**MATERIAL SUPPLIED**:

· · · · ·

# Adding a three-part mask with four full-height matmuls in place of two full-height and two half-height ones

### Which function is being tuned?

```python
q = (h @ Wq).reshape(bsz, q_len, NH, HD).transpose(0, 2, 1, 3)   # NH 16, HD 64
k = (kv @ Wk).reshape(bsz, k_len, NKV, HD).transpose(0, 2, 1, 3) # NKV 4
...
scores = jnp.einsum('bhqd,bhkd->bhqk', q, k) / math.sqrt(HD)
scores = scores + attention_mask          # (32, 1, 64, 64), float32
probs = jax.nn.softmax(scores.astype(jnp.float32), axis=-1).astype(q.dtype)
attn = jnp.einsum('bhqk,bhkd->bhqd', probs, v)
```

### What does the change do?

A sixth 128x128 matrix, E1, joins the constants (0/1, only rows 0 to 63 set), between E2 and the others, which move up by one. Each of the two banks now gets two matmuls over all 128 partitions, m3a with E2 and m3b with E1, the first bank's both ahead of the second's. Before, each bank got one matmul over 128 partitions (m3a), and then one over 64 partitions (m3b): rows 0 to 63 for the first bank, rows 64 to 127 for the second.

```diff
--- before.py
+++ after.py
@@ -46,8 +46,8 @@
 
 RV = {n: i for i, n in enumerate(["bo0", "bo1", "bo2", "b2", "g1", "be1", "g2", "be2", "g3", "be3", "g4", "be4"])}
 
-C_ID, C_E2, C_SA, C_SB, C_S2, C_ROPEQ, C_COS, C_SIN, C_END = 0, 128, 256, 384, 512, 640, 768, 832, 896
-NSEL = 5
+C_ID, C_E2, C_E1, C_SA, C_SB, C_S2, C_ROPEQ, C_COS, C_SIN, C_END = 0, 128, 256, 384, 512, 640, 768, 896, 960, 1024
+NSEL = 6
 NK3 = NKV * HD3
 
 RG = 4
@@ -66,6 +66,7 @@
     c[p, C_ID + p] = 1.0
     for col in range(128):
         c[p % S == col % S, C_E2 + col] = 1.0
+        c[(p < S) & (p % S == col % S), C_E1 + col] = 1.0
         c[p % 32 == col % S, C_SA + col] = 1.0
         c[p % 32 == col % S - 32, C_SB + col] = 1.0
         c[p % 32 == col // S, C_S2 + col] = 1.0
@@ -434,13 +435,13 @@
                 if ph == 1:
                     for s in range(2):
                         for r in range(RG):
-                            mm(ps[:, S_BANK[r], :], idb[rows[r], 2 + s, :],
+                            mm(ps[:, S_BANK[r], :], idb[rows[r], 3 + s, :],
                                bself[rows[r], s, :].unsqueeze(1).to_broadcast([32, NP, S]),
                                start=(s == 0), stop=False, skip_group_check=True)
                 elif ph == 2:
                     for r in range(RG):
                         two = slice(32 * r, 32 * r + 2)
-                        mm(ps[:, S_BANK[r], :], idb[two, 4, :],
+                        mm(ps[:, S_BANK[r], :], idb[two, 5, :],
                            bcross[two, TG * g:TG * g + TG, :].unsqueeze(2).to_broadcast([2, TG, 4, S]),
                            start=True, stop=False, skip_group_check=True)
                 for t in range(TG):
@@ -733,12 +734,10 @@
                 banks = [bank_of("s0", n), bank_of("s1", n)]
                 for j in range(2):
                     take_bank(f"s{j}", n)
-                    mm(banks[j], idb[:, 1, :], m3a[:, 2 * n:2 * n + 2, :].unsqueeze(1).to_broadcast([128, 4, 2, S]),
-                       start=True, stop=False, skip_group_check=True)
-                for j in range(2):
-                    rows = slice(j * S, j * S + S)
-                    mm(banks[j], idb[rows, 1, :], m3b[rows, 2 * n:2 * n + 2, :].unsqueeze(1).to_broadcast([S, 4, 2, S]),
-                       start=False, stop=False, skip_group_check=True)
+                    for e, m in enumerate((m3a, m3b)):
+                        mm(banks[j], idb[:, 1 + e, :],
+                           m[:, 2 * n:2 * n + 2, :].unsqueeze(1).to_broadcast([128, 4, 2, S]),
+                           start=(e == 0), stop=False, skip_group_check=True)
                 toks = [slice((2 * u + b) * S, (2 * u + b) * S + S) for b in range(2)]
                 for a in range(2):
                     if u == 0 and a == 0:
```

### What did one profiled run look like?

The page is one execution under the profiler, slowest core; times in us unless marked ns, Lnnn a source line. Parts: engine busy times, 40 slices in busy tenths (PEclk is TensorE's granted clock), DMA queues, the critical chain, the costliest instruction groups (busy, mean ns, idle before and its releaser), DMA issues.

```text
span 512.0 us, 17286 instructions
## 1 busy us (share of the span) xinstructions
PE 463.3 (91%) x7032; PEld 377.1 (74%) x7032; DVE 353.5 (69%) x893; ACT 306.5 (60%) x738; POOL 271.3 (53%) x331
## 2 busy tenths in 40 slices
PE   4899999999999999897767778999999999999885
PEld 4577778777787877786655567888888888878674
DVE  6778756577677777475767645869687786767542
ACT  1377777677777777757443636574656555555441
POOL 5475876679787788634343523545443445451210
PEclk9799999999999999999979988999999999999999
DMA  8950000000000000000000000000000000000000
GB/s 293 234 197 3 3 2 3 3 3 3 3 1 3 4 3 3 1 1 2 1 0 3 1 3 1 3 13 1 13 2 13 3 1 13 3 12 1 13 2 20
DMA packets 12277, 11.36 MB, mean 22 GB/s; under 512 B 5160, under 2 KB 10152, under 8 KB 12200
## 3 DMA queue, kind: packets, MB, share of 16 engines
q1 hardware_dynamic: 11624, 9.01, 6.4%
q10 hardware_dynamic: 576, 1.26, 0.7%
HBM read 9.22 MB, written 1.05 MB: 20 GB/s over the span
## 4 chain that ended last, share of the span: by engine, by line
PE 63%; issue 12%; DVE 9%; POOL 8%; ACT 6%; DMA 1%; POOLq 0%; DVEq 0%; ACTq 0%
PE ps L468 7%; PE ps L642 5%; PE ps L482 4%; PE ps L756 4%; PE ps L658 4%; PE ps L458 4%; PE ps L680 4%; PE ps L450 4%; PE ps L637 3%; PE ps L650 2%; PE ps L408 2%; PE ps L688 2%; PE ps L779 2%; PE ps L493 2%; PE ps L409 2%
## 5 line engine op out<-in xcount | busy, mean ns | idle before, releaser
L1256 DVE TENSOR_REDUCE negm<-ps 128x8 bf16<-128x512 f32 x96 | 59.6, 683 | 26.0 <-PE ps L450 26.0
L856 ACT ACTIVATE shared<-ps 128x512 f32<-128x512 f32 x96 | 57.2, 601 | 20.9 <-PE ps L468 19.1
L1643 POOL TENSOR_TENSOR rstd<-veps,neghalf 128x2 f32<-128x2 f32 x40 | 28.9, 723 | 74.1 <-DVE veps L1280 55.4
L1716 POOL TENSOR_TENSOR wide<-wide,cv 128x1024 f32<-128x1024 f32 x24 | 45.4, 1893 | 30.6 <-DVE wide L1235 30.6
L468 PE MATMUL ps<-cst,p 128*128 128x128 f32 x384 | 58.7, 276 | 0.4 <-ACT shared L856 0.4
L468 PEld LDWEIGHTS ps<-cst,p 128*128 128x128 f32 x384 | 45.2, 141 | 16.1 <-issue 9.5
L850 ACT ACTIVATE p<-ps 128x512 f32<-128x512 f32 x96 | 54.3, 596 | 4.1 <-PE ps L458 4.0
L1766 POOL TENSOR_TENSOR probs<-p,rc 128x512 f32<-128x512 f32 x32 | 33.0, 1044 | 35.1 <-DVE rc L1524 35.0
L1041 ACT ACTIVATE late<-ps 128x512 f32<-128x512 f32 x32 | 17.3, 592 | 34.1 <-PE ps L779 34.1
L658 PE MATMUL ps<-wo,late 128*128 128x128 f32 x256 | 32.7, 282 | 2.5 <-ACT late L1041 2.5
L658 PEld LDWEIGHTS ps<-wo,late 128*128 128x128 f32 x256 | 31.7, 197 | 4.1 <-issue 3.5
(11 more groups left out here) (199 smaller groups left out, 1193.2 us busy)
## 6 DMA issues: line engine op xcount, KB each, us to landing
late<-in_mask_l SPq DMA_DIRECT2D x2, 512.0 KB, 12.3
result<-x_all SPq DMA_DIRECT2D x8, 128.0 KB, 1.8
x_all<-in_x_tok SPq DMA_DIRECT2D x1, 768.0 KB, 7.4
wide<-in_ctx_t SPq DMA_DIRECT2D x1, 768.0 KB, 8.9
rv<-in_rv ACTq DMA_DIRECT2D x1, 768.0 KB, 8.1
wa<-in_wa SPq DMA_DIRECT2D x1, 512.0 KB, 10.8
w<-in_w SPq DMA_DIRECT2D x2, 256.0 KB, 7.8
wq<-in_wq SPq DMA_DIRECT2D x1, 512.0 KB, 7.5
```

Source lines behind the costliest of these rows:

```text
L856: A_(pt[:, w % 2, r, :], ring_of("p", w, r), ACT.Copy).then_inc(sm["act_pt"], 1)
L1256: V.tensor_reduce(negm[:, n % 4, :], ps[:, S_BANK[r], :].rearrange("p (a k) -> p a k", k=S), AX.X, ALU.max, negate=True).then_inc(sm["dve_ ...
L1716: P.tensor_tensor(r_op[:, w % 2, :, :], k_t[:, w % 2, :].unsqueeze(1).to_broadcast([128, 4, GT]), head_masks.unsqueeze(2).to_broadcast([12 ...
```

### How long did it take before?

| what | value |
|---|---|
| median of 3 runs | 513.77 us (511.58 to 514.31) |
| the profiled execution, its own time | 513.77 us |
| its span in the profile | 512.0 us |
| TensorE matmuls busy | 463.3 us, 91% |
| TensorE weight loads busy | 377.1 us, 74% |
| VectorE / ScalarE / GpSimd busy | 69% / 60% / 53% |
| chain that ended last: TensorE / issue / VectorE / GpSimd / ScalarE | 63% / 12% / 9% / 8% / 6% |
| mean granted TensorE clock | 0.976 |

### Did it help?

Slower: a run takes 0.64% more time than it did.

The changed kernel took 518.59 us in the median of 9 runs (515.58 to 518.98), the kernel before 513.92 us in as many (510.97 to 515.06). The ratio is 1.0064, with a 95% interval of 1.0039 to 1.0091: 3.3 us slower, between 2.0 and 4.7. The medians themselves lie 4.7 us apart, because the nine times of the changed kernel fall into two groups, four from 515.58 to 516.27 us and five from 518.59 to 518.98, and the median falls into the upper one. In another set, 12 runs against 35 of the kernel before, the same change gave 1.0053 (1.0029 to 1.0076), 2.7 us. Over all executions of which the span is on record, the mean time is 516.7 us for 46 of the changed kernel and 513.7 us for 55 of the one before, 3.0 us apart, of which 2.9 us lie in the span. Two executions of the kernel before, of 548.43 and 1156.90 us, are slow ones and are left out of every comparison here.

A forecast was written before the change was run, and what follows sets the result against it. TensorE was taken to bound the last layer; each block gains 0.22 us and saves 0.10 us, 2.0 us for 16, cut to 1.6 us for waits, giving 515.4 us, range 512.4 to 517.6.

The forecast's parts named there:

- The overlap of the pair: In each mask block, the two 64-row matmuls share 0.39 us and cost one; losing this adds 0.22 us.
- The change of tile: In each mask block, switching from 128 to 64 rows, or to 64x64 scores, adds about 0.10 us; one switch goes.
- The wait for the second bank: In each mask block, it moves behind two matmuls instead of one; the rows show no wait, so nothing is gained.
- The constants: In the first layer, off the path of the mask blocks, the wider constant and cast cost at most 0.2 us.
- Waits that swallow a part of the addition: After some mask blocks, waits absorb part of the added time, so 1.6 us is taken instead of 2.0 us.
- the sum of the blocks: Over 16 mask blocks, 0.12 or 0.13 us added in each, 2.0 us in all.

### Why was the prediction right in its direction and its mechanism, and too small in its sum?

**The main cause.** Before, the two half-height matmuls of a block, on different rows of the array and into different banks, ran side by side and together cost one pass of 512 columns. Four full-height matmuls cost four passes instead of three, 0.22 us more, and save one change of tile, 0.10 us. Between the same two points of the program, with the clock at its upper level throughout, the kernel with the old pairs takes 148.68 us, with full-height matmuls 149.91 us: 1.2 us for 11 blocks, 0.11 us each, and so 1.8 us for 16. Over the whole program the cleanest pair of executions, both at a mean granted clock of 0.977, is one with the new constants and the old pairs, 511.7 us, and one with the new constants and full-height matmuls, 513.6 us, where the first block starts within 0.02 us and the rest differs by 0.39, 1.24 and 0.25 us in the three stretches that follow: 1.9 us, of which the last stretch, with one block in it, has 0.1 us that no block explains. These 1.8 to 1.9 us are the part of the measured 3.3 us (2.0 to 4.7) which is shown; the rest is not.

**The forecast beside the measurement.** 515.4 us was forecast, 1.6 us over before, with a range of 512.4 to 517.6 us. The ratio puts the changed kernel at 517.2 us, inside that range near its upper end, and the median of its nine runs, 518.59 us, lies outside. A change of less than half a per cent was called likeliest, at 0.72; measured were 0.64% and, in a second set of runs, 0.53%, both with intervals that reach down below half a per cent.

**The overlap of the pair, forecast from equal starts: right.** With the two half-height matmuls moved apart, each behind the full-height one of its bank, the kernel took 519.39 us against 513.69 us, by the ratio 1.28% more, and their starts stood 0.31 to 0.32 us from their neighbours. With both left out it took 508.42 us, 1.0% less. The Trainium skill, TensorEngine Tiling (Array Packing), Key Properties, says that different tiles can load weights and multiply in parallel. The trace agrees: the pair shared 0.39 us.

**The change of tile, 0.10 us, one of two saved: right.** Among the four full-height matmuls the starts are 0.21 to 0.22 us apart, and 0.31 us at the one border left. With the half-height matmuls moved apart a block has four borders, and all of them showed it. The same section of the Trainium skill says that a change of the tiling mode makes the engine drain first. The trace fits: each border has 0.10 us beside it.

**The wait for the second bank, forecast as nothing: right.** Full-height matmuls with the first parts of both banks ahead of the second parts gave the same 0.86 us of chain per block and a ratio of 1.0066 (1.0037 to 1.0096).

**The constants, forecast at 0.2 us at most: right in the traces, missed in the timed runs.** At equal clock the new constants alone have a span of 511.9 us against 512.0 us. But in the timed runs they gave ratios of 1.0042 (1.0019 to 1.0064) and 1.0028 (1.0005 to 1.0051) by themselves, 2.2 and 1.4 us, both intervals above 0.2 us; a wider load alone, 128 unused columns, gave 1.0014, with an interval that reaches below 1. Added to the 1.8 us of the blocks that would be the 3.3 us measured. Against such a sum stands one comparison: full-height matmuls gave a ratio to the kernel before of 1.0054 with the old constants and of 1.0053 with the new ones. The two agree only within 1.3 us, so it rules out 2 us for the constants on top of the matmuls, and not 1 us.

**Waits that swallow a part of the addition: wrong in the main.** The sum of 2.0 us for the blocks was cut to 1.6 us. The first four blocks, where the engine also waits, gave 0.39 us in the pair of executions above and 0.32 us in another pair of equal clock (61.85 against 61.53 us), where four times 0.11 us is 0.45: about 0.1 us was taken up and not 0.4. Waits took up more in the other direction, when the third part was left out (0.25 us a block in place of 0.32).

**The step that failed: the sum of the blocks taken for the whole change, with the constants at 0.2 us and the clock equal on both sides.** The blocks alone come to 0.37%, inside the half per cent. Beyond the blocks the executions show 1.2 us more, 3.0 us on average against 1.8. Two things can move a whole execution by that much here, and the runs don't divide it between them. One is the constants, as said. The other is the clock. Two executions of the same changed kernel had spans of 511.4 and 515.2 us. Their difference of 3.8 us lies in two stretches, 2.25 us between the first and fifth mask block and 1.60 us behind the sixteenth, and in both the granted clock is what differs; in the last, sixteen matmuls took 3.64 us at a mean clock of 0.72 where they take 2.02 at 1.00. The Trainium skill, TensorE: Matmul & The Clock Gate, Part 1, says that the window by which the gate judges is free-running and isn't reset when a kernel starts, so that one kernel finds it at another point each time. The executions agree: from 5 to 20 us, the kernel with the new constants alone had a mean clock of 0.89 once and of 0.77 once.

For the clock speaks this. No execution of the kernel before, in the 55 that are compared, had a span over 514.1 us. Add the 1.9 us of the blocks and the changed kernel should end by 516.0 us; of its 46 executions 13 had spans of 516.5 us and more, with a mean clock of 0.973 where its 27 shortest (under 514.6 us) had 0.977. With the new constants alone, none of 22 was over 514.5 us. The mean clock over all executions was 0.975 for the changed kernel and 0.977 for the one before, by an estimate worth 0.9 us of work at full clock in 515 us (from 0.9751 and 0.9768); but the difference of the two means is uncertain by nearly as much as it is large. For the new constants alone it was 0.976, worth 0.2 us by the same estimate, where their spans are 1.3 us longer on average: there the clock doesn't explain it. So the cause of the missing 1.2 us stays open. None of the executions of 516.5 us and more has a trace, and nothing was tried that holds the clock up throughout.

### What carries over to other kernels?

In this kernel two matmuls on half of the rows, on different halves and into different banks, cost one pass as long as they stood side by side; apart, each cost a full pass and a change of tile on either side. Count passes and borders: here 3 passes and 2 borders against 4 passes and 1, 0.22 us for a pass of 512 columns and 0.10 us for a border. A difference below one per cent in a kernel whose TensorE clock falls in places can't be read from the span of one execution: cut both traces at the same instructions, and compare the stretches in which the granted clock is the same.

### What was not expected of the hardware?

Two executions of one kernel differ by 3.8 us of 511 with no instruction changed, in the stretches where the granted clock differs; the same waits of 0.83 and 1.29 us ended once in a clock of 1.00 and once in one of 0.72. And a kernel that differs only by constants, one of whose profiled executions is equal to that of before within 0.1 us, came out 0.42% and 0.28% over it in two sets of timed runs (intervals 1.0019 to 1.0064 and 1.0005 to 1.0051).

· · · · ·

**WHAT THE TASK REQUIRES**: Only lines that contain the string "xcount" count; pick each one out of the records and copy it.

**OUTPUT FOR THIS TASK**:
## 5 line engine op out<-in xcount | busy, mean ns | idle before, releaser
## 6 DMA issues: line engine op xcount, KB each, us to landing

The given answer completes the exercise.